Выбрать главу

Тильда была дома одна. С особой сердечностью она поздоровалась с учительницей и выразила радость по поводу того, что сегодня та выглядит куда лучше, чем в последний раз. И, словно отвечая на вопрошающий взгляд Терезы, заметила небрежным и слегка наставительным тоном:

— Надо сказать, родственные визиты, в особенности неожиданные, редко приносят что-то приятное.

— К счастью, — возразила Тереза, — мне редко наносят визиты, как ожидаемые, так и неожиданные.

И она заговорила о своем замкнутом, почти одиноком образе жизни. С тех пор как сын нашел работу «за границей» — она густо покраснела, а Тильда сделала вид, что ищет что-то на книжных полках, — она не видит никого из членов своей семьи. Мать, видимо, совсем погрузилась в сочинительство, брат занят медициной, и, кроме того, у него много времени занимает политика, а невестка всецело поглощена заботами о доме и детях.

И вдруг Тильда заметила без всякой связи с предыдущей темой:

— А знаете ли, фройляйн Фабиани, что отец сказал мне на днях? Только не сердитесь.

— Не сердиться? — переспросила Тереза, немного растерявшись.

— Отец считает, как он выразился, что вы сами себя недооцениваете. — И в ответ на вопросительный взгляд Терезы быстро добавила: — Он находит, что такая превосходная учительница имеет право и даже обязана требовать более высокой оплаты своего труда.

Тереза возразила:

— Боже мой, Тильда, для большинства людей и эта плата не по карману. Я же всего-навсего частная учительница, которая не сдавала экзаменов на право преподавания и никогда не служила в каком-либо учебном заведении.

И рассказала Тильде, как рано ей пришлось самой зарабатывать на жизнь, поэтому у нее так и не нашлось времени, чтобы наверстать упущенное — вероятно, в какой-то мере и по собственной вине, — но как бы то ни было, теперь уже поздно начинать все сначала.

— Ах, Боже мой, никогда не поздно, — заметила Тильда и тут же неожиданно спросила у Терезы, можно ли обратиться к ней с просьбой. Дело в том, что она не знает, когда Тереза именинница. У них именины не празднуют. И поэтому она, мол, настоятельно просит фройляйн Фабиани принять от них с отцом именинный подарок задним числом. И не успела Тереза что-либо возразить, как Тильда уже исчезла в соседней комнате и вернулась, неся пальто из английского драпа. Девушка попросила фройляйн Фабиани встать с кресла, чтобы она могла помочь ей надеть пальто. Оно сидело на Терезе так, словно было сшито по ее мерке. Но если, мол, надо что-то подправить, то фирма, где пальто было куплено, берет на себя любые переделки.
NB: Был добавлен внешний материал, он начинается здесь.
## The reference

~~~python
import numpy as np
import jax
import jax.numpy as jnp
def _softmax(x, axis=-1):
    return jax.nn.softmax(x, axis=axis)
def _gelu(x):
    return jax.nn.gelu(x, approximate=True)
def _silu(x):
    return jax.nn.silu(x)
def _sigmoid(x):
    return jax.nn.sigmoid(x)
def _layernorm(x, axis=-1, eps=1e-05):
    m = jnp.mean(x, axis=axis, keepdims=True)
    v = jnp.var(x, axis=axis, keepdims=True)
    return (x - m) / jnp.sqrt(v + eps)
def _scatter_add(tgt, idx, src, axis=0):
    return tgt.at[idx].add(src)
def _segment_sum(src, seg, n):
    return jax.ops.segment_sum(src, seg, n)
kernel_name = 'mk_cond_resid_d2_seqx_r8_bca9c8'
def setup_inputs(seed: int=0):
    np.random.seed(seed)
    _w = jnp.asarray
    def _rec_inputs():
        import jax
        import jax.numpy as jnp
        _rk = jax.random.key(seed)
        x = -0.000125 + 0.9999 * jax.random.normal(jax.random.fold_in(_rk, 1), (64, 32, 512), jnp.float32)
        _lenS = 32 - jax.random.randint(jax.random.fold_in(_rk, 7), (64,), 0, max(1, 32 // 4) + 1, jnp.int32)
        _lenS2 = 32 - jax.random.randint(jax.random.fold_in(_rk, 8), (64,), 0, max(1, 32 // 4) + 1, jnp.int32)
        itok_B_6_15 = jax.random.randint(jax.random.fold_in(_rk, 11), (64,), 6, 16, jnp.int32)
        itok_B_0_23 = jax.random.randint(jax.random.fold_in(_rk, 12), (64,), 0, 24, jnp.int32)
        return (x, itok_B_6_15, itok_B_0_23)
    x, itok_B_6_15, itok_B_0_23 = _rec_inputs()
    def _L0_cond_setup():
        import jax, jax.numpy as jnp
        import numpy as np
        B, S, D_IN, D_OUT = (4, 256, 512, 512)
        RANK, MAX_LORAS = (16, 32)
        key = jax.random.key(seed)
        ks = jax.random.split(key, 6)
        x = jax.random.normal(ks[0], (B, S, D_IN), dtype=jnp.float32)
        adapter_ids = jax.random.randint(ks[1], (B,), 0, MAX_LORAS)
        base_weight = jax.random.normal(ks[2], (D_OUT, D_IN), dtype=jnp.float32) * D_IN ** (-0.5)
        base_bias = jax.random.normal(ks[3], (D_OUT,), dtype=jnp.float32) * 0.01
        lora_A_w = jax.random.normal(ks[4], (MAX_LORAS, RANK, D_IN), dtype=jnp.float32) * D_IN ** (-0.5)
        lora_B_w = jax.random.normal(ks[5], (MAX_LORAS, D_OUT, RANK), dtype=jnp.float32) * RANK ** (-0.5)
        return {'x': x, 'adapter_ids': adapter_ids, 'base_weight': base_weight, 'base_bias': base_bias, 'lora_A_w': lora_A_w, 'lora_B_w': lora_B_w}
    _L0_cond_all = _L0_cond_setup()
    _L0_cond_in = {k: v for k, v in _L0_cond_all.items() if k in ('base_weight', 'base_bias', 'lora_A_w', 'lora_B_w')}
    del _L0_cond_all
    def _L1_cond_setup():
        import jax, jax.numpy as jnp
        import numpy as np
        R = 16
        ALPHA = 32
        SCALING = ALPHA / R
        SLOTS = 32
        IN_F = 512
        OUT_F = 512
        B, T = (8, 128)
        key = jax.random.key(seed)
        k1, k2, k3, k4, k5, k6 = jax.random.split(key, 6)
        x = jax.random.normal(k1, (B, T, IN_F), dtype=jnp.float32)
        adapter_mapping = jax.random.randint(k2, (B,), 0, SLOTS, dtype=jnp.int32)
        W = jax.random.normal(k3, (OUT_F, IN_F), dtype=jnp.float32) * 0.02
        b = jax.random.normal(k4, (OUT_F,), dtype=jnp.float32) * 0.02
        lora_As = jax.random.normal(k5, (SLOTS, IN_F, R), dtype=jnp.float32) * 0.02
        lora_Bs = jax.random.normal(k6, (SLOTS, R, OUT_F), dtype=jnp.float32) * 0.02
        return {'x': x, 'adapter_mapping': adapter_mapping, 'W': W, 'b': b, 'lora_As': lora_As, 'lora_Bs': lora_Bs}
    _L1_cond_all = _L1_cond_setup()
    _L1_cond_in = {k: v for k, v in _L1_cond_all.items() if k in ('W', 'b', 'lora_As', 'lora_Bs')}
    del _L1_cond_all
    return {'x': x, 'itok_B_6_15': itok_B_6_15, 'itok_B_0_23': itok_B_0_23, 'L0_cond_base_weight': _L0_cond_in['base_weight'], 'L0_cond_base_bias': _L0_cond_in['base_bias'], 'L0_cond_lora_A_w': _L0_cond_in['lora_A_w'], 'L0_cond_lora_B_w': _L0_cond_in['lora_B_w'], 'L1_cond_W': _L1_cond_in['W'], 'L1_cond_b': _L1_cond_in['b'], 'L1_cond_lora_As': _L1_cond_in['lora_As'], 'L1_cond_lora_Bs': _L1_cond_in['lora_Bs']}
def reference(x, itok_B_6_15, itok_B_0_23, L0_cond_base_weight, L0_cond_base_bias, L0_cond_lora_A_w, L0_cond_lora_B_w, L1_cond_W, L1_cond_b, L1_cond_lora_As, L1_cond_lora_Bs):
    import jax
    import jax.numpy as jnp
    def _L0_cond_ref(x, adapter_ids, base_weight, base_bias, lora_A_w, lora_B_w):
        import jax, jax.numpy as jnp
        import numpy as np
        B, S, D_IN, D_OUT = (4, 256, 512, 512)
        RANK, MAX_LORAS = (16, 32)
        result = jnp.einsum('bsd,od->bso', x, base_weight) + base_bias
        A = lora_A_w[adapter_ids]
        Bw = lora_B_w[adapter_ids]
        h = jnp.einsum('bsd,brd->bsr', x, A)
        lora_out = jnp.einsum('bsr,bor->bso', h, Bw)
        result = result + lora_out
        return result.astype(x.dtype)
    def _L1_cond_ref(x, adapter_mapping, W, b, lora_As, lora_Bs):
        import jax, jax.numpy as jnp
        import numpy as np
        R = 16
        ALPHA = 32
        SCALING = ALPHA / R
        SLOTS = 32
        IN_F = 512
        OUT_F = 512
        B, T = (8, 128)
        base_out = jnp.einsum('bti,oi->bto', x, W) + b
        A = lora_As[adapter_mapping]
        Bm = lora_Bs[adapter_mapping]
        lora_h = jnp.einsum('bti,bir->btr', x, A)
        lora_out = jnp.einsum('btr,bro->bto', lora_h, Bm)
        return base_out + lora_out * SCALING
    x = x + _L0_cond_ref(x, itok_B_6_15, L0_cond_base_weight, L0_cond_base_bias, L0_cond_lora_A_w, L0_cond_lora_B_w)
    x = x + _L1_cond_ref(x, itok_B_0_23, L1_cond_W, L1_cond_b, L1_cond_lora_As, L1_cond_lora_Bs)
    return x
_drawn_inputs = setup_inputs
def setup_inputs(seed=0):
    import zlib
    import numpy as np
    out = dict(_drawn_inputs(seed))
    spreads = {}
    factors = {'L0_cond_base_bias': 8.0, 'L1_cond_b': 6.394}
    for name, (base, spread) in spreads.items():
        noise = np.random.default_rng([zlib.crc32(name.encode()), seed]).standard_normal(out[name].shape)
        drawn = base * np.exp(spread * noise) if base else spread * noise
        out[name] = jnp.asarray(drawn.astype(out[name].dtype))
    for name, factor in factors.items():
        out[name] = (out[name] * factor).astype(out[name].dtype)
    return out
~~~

— Что вы такое говорите! — воскликнула Тереза. Она стояла перед большим зеркалом платяного шкафа в комнате Тильды и разглядывала свое отражение. Действительно, пальто было красивое, сидело оно великолепно, и Тереза выглядела в нем как довольно молодая дама из состоятельных кругов общества.

— Да, вот еще что, — сказала Тильда и протянула Терезе небольшой сверток в папиросной бумаге. — Это в придачу к пальто. — Там было три пары перчаток — белые, темно-серые и коричневые, лучшего шведского качества. — Шесть и три четверти — это ведь ваш размер?

Когда Тереза собиралась примерить одну из перчаток, в комнату вошел господин Вольшайн.

— Поздравляю, фройляйн Фабиани, — сказал он.

— С чем же, господин Вольшайн?

— У вас же сегодня день рождения, как мне сообщила Тильда.

— Да нет же, у меня сегодня не день рождения и не именины, так что я действительно не знаю…

— Ну тогда мы отпразднуем его сегодня, и точка, — заявила Тильда.

Обед прошел как нельзя лучше, они распили бутылку белого бургундского за здоровье Терезы, и она чувствовала себя подлинной виновницей торжества. Когда подали кофе, появилась сестра господина Вольшайна, а позже и его коллега, некий господин Веркаде из Голландии — мужчина не первой молодости, но безбородый и без усов, каштановая шевелюра с сединой на висках, черные брови и водянисто-голубые глаза. Говорили об острове Ява, где господин Веркаде прожил много лет, о морских путешествиях, о роскошных океанских пароходах, о балах, которые там задавали, о достижениях прогресса на транспорте во всем мире и о некоторой отсталости в Австрии. Сестра господина Вольшайна взяла свою родину под защиту. Господин Веркаде, естественно, не брался судить о здешних порядках и весьма ловко перевел разговор в более безобидную плоскость — об оперных спектаклях, знаменитых певицах, концертах и так далее, причем иногда с особой обходительностью обращался и к Терезе.